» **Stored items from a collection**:

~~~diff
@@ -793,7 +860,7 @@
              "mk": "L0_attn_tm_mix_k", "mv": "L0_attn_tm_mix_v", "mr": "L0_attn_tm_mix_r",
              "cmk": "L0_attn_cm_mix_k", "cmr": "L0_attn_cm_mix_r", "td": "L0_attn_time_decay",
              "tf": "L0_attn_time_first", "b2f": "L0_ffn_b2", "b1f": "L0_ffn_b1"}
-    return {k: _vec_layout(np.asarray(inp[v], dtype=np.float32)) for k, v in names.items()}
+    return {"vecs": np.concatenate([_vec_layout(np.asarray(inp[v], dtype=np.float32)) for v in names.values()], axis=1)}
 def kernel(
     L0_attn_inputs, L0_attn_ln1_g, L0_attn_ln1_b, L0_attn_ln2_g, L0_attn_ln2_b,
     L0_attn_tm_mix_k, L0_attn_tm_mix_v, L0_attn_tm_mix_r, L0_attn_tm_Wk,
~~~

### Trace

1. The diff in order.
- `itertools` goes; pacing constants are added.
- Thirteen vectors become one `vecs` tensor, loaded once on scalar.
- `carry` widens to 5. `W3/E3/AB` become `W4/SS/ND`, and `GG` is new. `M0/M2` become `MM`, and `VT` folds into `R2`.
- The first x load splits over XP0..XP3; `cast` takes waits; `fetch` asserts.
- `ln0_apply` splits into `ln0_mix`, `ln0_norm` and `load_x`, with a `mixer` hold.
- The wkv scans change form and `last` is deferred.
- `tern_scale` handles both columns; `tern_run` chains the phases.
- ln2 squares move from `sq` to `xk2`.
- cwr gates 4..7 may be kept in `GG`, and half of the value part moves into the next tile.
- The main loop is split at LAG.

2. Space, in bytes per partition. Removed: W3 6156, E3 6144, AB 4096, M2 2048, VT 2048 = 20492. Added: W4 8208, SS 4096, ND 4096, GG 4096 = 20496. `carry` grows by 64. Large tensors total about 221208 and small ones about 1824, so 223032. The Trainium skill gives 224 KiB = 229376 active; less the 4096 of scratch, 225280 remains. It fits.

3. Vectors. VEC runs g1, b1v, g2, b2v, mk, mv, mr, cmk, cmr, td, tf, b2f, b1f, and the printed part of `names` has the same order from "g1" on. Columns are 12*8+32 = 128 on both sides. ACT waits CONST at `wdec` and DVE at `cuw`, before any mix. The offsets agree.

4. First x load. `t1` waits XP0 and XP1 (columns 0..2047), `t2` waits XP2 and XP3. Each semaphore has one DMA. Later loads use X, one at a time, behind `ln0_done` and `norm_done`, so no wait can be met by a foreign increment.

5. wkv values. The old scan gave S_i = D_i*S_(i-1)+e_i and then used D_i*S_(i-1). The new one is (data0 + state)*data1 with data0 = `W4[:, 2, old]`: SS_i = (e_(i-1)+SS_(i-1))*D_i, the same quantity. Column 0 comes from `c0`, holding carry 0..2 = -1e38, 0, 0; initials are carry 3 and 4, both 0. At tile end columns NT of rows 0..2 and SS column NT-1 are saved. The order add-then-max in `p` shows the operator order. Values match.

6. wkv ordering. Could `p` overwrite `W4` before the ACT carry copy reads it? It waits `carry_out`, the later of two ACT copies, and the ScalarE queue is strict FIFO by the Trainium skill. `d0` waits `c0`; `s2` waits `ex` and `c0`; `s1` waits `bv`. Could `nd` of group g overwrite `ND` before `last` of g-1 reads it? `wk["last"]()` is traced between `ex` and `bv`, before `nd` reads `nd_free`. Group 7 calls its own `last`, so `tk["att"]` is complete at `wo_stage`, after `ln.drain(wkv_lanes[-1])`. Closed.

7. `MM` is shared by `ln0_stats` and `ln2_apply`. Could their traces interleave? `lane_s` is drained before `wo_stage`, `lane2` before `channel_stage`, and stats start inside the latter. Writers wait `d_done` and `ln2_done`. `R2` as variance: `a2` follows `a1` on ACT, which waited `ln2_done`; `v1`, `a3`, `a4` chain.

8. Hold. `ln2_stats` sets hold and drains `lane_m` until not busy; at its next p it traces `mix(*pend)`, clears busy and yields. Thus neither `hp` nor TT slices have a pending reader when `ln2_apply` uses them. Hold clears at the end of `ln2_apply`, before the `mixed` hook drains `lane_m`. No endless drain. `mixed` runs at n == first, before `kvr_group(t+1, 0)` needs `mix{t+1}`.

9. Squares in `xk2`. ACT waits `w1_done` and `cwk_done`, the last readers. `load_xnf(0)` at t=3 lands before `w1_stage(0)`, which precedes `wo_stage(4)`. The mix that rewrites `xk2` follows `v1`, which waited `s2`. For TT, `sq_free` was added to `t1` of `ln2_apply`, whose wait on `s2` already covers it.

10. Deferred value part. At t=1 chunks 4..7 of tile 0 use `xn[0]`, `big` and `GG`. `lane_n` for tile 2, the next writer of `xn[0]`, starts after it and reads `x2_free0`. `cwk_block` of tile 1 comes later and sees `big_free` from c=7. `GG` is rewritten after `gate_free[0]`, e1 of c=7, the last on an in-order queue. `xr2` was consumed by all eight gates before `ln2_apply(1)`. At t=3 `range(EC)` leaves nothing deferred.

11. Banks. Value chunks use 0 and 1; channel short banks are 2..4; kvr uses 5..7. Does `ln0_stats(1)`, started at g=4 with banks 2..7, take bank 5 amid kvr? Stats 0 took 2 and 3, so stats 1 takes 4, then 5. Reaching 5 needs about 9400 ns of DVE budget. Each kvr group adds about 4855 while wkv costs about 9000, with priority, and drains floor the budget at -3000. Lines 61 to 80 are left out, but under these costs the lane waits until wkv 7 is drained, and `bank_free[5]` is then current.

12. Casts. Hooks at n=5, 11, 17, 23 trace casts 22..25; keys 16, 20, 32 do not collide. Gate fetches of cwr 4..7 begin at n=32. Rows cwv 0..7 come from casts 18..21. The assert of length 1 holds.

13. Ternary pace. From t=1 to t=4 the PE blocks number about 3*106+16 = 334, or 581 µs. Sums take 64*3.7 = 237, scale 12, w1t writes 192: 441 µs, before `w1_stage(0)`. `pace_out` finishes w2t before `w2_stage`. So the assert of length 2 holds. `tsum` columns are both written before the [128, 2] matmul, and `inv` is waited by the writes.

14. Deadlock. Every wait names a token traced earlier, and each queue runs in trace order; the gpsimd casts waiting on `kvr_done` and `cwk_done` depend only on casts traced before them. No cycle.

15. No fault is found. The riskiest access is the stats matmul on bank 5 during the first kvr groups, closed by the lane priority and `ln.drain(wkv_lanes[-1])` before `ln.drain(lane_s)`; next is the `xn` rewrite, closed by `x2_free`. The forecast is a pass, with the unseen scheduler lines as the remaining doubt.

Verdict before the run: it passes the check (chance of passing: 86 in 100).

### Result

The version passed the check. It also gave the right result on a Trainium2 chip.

» **Exercise details**:
An exact copy of the lines above, from the one containing "- The main loop is split at LAG." down to the one containing "2. Space, in" and including both, is the whole answer; retype it and nothing else.

» **Solved exercise**:
- The main loop is split at LAG.

2. Space, in bytes per partition. Removed: W3 6156, E3 6144, AB 4096, M2 2048, VT 2048 = 20492. Added: W4 8208, SS 4096, ND 4096, GG 4096 = 20496. `carry` grows by 64. Large tensors total about 221208 and small ones about 1824, so 223032. The Trainium skill gives 224 KiB = 229376 active; less the 4096 of scratch, 225280 remains. It fits.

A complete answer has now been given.